Pain & Gain (2013) – Review

1 Star

Back in 2005 Tony Scott took a break from big budget action blockbusters to helm a ‘smaller’ film based on a true story, that movie was the artistically rich but commercial flop, Domino. Scott has always seemed like the logical mentor and certainly a pioneer of the visual style that Michael Bay has perfected. So it is fitting that Bay’s ‘small’ film is a frenzied homage to his late inspiration, unfortunately Pain & Gain is a shallow exercise in cool stylized emotional detachment. In what is being billed as Michael Bay scaling back to show his film school roots, is in reality a typical Bay flick just without the spectacle. If your going to present illogical writing, confusing essential details and cardboard characters, (seriously Ed Harris’ character in The Rock had more believable motivation) then at least give me some CGI Razzle Dazzle or Megan Fox.

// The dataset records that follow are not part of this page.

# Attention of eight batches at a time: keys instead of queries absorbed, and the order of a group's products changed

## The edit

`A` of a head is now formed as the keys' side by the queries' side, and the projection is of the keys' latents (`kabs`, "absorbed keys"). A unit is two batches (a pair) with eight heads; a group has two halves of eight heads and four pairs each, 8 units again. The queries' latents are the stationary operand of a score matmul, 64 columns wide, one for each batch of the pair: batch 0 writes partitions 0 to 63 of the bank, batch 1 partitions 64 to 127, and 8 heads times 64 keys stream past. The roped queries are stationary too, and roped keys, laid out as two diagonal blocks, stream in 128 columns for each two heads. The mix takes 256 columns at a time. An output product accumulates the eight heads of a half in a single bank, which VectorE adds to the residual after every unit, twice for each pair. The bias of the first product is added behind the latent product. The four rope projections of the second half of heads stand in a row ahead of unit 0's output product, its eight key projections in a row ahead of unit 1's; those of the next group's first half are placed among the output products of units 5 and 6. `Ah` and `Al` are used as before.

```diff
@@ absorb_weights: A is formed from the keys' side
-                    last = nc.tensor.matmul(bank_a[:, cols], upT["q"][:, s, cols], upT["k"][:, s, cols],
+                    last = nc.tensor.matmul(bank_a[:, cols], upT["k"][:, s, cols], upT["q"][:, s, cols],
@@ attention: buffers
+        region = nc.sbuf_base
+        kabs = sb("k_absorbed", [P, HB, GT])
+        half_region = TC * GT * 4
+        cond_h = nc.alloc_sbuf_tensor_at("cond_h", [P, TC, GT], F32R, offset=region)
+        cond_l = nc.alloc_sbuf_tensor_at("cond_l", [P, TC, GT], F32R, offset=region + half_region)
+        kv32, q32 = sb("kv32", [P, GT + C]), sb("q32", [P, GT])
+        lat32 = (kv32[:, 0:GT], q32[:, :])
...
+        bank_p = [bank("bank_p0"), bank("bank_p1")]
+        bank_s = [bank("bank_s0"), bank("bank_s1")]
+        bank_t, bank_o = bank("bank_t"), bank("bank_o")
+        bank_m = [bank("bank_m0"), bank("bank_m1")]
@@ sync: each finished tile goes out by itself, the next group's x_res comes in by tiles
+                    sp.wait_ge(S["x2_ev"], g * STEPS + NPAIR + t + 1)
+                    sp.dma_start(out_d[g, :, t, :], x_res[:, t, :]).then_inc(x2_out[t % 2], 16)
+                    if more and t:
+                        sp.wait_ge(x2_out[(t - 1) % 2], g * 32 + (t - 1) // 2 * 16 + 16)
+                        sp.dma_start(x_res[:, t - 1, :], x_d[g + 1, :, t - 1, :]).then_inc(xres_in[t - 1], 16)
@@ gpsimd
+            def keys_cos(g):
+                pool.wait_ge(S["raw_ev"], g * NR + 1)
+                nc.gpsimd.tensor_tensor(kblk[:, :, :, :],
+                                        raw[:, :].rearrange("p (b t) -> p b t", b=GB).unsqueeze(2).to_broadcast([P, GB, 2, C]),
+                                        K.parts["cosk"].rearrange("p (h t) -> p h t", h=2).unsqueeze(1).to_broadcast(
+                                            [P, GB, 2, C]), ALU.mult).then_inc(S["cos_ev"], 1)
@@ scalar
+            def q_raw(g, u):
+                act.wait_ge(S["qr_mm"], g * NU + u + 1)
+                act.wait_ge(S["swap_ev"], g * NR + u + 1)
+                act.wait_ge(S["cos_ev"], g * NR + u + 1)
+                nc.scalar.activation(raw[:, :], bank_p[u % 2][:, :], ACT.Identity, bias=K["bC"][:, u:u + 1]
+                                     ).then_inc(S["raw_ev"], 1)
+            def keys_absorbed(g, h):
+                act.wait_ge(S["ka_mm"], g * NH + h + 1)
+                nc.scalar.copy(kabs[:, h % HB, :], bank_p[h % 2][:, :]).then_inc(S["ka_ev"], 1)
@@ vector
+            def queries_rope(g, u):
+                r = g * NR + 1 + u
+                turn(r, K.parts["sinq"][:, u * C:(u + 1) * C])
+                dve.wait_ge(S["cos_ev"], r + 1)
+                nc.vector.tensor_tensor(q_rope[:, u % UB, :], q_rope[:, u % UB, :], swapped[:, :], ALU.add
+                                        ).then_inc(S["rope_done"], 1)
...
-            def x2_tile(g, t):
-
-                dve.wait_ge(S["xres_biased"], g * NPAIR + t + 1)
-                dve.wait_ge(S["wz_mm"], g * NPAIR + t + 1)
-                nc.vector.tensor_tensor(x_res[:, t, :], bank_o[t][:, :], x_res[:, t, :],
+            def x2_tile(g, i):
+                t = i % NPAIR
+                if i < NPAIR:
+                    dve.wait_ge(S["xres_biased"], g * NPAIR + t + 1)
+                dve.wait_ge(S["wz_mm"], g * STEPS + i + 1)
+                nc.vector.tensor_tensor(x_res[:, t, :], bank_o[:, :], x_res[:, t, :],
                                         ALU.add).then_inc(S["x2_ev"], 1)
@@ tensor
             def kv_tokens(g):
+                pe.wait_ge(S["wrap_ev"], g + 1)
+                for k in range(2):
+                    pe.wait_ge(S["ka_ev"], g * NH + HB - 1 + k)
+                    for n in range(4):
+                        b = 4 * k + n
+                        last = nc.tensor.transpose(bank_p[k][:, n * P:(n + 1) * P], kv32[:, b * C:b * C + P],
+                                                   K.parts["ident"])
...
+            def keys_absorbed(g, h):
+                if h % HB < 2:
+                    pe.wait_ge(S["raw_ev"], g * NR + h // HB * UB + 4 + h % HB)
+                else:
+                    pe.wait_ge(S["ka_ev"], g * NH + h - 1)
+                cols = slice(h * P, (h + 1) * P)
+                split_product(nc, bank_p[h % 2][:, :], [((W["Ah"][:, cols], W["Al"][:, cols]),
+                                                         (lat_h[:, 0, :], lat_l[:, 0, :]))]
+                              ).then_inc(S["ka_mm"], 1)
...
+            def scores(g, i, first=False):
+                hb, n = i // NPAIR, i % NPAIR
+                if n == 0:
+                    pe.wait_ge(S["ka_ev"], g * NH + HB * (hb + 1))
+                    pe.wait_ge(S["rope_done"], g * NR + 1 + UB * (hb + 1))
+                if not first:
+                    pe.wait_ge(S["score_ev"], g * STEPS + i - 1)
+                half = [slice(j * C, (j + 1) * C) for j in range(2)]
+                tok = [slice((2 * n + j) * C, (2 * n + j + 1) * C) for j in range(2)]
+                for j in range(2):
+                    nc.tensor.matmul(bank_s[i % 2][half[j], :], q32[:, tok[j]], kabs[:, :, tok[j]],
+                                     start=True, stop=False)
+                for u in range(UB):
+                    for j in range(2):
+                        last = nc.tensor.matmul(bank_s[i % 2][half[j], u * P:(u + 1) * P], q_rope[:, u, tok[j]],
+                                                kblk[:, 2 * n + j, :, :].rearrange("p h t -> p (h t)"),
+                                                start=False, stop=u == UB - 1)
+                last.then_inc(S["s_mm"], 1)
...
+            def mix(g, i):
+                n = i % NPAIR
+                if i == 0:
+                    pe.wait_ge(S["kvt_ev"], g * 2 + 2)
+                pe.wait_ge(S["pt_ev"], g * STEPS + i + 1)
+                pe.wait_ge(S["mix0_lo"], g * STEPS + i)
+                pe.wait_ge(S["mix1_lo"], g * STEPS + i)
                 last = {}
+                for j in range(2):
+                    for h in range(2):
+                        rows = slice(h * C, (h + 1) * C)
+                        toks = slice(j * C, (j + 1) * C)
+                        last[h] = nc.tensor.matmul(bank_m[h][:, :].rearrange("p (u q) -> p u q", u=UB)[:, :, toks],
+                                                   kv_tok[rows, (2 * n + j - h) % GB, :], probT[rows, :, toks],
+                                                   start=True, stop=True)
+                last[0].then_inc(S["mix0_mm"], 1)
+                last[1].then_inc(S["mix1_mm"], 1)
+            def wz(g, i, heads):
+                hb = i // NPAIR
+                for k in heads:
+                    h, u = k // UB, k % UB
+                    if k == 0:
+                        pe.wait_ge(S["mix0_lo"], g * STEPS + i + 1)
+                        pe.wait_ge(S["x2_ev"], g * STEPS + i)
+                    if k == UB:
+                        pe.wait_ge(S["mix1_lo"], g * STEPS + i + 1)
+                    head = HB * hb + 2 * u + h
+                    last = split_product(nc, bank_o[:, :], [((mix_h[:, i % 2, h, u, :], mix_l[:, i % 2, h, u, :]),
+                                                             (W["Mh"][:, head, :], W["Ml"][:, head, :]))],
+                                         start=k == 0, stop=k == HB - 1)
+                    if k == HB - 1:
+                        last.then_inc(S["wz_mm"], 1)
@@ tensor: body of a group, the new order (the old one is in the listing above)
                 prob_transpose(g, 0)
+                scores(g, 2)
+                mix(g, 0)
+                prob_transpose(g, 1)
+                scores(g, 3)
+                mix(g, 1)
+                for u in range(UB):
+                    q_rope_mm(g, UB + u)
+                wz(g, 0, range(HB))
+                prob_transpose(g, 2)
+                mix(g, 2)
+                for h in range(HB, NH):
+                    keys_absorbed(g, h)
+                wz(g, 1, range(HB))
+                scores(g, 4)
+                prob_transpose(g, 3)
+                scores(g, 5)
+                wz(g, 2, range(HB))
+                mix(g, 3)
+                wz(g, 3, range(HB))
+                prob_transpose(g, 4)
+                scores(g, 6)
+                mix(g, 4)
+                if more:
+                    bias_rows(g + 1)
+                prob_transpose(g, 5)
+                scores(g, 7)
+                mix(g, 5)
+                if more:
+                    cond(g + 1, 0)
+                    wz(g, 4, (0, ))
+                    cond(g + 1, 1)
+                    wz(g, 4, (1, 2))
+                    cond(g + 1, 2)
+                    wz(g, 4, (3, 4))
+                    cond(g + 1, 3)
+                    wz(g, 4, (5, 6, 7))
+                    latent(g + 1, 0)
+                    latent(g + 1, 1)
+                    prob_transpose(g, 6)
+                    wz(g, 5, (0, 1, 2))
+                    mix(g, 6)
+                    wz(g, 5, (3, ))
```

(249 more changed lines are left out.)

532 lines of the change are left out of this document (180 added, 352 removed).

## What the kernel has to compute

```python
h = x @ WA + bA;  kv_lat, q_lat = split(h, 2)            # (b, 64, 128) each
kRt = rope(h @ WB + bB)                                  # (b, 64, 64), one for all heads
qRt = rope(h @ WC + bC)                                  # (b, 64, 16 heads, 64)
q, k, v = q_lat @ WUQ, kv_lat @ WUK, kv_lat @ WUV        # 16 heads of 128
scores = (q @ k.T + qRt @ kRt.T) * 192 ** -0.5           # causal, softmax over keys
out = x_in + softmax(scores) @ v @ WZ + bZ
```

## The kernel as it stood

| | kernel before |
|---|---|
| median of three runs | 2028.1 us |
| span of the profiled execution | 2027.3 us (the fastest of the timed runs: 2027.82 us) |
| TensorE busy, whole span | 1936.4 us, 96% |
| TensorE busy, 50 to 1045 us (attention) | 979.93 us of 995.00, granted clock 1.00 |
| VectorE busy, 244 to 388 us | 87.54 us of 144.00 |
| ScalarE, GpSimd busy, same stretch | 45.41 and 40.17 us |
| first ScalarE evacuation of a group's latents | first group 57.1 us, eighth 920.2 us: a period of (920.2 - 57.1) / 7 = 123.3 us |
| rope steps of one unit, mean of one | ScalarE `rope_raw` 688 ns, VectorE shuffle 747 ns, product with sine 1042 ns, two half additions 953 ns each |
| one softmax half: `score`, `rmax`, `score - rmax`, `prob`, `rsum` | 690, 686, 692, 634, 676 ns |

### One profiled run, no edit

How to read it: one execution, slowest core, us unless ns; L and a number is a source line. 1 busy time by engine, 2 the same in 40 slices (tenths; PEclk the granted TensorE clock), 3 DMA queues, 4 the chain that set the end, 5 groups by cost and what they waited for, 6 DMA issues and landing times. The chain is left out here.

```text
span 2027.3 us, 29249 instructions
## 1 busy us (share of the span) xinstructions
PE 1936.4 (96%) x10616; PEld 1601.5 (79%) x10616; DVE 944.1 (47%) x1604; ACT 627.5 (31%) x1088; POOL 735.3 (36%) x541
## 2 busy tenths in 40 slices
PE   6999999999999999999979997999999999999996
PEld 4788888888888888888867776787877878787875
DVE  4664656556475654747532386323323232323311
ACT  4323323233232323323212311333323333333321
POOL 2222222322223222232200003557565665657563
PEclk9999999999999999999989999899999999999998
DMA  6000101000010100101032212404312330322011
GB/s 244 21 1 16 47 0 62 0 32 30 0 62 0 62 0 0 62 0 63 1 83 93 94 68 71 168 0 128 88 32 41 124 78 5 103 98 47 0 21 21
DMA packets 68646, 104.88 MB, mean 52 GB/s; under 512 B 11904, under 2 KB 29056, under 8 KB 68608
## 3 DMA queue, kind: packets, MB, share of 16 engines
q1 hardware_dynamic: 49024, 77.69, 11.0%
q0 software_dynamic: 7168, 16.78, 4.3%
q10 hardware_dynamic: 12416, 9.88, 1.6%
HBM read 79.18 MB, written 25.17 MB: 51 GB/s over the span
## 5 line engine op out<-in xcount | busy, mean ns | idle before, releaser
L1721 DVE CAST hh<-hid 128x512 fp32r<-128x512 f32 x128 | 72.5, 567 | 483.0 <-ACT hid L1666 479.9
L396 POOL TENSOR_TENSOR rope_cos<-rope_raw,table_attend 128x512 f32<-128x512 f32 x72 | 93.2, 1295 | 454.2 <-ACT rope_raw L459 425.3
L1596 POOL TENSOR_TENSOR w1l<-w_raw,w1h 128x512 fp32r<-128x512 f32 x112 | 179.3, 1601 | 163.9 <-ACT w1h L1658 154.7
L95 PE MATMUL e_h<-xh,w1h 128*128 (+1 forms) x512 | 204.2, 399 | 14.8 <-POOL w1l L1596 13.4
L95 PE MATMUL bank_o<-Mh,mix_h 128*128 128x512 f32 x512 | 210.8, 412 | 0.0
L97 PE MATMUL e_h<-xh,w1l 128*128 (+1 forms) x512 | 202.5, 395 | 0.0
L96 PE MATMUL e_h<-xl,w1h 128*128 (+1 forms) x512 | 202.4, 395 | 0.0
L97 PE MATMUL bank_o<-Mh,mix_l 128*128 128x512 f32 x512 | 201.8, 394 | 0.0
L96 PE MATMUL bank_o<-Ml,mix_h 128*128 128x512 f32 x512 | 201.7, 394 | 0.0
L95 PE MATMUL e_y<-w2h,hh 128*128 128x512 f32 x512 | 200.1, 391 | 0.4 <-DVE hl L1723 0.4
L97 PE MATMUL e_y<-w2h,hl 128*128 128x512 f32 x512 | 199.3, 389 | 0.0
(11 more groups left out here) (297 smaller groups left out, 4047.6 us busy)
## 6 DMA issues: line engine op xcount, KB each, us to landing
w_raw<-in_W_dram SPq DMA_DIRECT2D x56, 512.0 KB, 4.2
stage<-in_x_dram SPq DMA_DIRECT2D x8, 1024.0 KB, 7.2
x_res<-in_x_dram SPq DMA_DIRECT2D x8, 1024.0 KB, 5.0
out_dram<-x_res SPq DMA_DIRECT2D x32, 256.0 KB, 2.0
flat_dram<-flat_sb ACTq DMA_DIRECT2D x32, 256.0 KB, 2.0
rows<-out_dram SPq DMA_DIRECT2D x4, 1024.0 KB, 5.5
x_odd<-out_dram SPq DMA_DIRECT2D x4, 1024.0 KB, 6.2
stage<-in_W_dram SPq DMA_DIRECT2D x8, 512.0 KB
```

Pain & Gain is set in Miami during the mid-1990’s and features the world of Florida gym culture, the criminal underworld and con-men. This true story could have escaped from the mind of pulp novelist Elmore Leonard. Personal trainer Daniel Lugo (Mark Wahlberg) is a meathead with an unquenchable thirst for what he perceives as the American dream – money, women and physical perfection. Victor Kershaw (Tony Shalhoub) is an extremely wealthy businessman and the target for Daniel’s wacky plan that involves kidnapping, extortion, torture, and murder. Aware that he needs a posse, Daniel recruits his best friend Adrian (Anthony Mackie) and Paul (Dwayne Johnson) a recent ex-con looking for both a payday and his religious savior. At the halfway mark Pain & Gain grows into a repetitive cycle of good-looking scenes that go nowhere. In addition, too many side characters and dueling narrators make for a distracting through-line in the storytelling.

For the first time in his illustrious career Bay has proven all his detractors right. His fingerprint visual technique is all over the film and overwhelms the story. More importantly the script never develops a clear-cut opinion of the three main characters. Are they murderous monsters or a group of basically decent fellas who deserve more from life? By never choosing a side or point of view from the creative standpoint, the audience is then left indifferent to the victims and violent crimes being committed. At over two hours this is more Pain and little to Gain from traveling down this dark, offbeat path with Bay and his talented cast.

Director: Michael Bay
Stars: Mark Wahlberg, Dwayne Johnson, Anthony Mackie

4 thoughts on “Pain & Gain (2013) – Review

  1. It pains me that you are that much of a sheep you’ll alow one persons opinion of a film dictate yours, if I told you milk tastes foul when you were a child you would be seriously calcium deficient my friend!

  2. There’s an implication in this review that Bay’s past efforts were actually watchable pieces of entertainment, not the aural / ocular, tween pandering bile they in fact are. Hence, I cannot take this review seriously. :arrow:

  3. I’ll have to disagree once again Jason. I surprisingly enjoyed Pain & Gain. I think that if Bay would have removed all the comedic elements of the film, it would have been much better. Having said that, I found myself drawn to Wahlberg, Johnson and Mackie’s characters. I thought the acting was pretty good, especially The Rock. It was good to see Dwayne breakout of his usually character types and play someone different. Tony Shalhoub was perfectly cast, and Ed Harris was good in his short amount of screen time.

    As for Bay, I will say that I think this was the first film he didn’t give us the panoramic camera shot we usually get in every one of his films.